There are various methods and techniques for anomaly detection, including tree-based methods, neural networks, clustering, and distance-based methods, however, they mostly work in a similar way. First, understand what normal looks like or the expected behaviour, then, introduce a boundary or threshold and classify any point that falls outside of it as an anomaly. Information about the algorithm used by Power BI is detailed here.
As mentioned above, anomaly detection is available in the ‘Analytics’ tab when creating a line chart. In the example below, I am visualising profit over time at a daily level.
I have configured the ‘Find anomalies’ feature with the sensitivity at 70% – the higher the sensitivity, the smaller the boundary, thus the more anomalies. You can adjust the formatting of the anomaly by changing the shape, the size, and the colour. You can also adjust the formatting of the boundary, known as the expected range, by changing the style, transparency, and colour. Hovering over the data points in the chart provides a tooltip with the actual value, the expected value, and the lower and upper threshold values.
Now that the anomalies have been flagged, I can investigate these values further and find their root cause. I can do this independently, or I can use the automated explanation feature, by dragging the possible fields that I think could account for the anomaly into the ‘Explain by’ box. Now, when clicking on an anomaly, a new pane will appear, attempting to describe possible explanations for why the anomaly occurred.

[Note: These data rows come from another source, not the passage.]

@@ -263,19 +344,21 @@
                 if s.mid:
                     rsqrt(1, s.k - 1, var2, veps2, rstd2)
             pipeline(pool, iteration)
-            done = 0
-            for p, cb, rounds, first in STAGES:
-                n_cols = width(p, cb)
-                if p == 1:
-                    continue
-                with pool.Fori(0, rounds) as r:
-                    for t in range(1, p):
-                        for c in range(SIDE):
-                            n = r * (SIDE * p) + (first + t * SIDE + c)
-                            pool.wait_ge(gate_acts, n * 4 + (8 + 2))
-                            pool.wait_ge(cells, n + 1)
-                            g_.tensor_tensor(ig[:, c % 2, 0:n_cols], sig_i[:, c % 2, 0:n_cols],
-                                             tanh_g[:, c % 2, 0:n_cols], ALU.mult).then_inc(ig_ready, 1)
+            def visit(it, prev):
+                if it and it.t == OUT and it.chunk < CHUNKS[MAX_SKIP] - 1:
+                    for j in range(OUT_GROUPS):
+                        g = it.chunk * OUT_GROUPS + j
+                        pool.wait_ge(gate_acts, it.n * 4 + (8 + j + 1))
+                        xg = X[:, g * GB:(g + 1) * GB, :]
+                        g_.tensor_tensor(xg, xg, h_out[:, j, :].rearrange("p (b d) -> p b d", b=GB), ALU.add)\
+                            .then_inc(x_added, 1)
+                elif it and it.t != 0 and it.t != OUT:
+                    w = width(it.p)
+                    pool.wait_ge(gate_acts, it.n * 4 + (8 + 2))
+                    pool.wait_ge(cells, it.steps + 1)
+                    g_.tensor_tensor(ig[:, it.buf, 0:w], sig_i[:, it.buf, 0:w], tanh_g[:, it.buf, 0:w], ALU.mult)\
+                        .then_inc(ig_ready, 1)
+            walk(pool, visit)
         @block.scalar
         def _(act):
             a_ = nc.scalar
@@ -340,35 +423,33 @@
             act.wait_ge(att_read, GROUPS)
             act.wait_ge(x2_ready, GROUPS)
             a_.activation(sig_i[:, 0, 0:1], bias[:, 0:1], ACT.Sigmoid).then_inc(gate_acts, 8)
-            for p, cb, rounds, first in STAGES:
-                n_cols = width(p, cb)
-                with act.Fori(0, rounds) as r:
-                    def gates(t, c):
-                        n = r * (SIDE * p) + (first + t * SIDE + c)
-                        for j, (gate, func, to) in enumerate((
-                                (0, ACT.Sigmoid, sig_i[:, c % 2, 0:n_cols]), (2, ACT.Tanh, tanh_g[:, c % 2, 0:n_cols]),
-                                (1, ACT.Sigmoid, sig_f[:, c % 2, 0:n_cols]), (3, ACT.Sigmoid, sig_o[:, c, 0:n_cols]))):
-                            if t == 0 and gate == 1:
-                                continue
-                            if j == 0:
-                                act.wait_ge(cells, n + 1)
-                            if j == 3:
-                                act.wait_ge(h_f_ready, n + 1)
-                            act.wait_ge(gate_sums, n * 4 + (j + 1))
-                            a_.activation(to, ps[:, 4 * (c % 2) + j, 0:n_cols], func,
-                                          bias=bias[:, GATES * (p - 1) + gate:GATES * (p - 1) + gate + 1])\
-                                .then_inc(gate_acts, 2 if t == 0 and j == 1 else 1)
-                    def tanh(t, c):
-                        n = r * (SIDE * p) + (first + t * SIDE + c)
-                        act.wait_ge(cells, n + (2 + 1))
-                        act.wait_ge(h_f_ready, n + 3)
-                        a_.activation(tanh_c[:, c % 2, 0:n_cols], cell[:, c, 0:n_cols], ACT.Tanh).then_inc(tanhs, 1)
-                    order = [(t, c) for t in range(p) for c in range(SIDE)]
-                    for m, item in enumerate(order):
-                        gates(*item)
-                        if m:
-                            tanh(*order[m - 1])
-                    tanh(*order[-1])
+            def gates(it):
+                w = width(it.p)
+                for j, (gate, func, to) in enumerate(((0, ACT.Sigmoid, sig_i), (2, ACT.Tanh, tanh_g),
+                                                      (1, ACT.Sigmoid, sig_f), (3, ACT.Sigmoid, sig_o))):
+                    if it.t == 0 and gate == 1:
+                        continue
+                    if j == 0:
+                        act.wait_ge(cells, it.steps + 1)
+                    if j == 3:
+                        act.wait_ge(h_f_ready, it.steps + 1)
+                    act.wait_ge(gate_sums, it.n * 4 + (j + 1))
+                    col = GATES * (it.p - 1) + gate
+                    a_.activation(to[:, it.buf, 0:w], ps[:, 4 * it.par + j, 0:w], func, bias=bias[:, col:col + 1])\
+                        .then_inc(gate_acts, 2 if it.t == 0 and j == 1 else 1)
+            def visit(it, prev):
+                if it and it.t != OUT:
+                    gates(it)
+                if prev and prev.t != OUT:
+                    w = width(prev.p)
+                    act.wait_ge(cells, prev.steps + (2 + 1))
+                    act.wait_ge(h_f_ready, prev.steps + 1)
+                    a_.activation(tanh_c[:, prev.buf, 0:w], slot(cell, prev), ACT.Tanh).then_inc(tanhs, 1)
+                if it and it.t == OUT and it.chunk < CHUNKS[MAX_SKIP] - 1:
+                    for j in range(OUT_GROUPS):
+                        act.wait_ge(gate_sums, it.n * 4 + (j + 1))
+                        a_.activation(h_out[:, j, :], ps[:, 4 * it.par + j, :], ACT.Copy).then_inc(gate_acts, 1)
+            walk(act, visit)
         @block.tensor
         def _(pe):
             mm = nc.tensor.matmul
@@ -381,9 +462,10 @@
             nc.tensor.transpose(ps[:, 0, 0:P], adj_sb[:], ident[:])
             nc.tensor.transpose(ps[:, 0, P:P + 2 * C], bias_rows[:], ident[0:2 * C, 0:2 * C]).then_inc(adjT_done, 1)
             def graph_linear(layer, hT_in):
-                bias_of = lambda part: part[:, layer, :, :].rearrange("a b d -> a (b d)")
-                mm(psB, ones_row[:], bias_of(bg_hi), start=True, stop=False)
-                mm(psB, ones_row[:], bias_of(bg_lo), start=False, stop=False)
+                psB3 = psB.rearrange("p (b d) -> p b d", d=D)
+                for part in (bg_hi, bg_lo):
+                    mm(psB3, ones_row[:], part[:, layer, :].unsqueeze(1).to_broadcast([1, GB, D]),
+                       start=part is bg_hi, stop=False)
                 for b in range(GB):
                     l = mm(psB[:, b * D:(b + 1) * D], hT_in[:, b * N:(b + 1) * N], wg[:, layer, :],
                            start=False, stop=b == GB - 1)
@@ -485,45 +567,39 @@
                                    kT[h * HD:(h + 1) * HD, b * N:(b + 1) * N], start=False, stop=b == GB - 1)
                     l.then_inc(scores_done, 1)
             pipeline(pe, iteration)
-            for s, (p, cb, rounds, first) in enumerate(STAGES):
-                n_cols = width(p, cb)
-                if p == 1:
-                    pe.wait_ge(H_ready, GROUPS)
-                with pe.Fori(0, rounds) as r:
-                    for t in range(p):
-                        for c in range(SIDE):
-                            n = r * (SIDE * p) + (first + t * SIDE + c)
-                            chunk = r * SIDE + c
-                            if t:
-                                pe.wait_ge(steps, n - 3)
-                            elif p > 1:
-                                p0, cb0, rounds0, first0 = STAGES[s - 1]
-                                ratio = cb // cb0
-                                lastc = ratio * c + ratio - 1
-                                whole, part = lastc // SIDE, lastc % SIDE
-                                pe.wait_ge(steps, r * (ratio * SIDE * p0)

The next AI visual to focus on is the Q&A visual. The Q&A visual allows the user to ask ad-hoc questions related to the data, which Power BI answers in the form of a visual or chart. For example, in the image below, I have created the Q&A visual, and asked “what is the amount of profit by stock item?” The question is interpreted by Power BI, and a chart is displayed providing the answer.
In another example below, I ask a more complex question, which includes filtering: “which payment method has the most number of transactions, excluding Unknown?”
When typing your question, Power BI attempts to help by suggesting questions and autocompleting as you are typing. Recognisable terms will also be underlined in blue, and unrecognisable terms underlined in red.
Power BI will display the answer in the suggested visual type, but you can override it by adding your preferred chart type to the question, such as the below:
The Q&A visual is powered by an AI method known as natural language processing. Natural language processing (NLP) combines linguistics with computer science and AI, to enable computers to interpret and understand human language.
The unstructured nature of natural language data, along with the complexities and intricacies of grammar, dialect, and figures of speech, means that NLP is an incredibly challenging task. However, technological advance and a heavy amount of research has led to advancements in the field in recent years.
The NLP algorithm that underpins Power BI is on the cutting edge of technology, though, is still not perfect. By optimising your data and following best practices, you can make Q&A functionality work efficiently. According to the Microsoft documentation, the Q&A feature works best when:
- Relationships exist between tables
- The underlying data model is normalised
- Columns and tables are appropriately named
- Data types are configured properly
- Appropriate default summarisation types set up
Additionally, you can also support the Q&A functionality by adding your own suggested questions and configuring synonyms for measures and attributes.
This blog has been the first part of the Power BI to Power AI blog series. It has described forecasting, anomaly detection, and Q&A artificial intelligence features of Power BI. Part 2 will focus on three more AI visuals, including the Key Influencers visual, the Decomposition Tree, and Smart Narratives.